Integrating an LLM Without Letting It Own Your Architecture
Adding an LLM-powered feature while keeping it a swappable component — API abstraction, timeout handling, output validation, and prompt versioning.
Context
We wanted to add an AI-powered summarization feature to our platform. The product team was excited; the engineering question was how to integrate an LLM without making it a load-bearing dependency. LLM APIs are slow, occasionally return garbage, and providers change. We needed the feature to work reliably while staying flexible enough to swap providers or models without rewriting the app.
Constraints
- LLM APIs have variable latency — we couldn't block the main request path for 5+ seconds
- Output is non-deterministic — we needed validation and fallbacks when the model returned invalid or off-brand content
- Provider lock-in was a risk — we wanted to be able to switch or A/B test models without touching every call site
Architecture
We introduced an abstraction layer: a single LLM service interface that our feature code calls.
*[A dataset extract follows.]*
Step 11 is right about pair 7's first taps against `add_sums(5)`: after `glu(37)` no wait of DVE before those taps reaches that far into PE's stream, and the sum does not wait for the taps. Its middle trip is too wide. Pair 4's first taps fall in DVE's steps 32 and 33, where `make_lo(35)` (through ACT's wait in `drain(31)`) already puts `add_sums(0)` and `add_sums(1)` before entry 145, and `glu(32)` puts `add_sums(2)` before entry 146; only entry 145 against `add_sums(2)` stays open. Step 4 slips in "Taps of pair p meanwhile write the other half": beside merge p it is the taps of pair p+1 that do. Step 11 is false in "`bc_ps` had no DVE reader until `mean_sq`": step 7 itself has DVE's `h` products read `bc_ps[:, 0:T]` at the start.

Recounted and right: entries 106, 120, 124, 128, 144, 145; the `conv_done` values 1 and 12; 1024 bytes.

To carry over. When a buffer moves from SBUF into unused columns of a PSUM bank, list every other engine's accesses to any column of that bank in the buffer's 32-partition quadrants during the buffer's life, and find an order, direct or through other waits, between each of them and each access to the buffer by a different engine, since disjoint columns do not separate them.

The implementation talks to the provider (OpenAI, Anthropic, etc.) behind that interface. We added timeouts — if the LLM doesn't respond within 3 seconds, we return a fallback (e.g. a truncated version of the source text) instead of blocking. Output validation runs before we surface anything to the user: we check length, format, and basic content rules. Prompts live in versioned config files so we can iterate without code deploys. The key was treating the LLM as one of many data sources, not the center of the system.
Alternatives considered
- Call the LLM inline in the request path: Would have added 2–5 seconds to every request. Users would have seen spinners; we'd have had no fallback when the API was slow or down.
- Fine-tune our own model for the task: Operational overhead, cost, and complexity we didn't need. A well-prompted general model was sufficient for our use case.
Lessons learned
- Abstract the LLM behind an interface. When we switched providers for cost reasons, we changed one implementation, not dozens of call sites.
- Timeouts and fallbacks are non-negotiable. Users prefer a slightly worse result over an infinite wait.
- Version your prompts. It makes debugging and rollback possible when a prompt change causes regressions.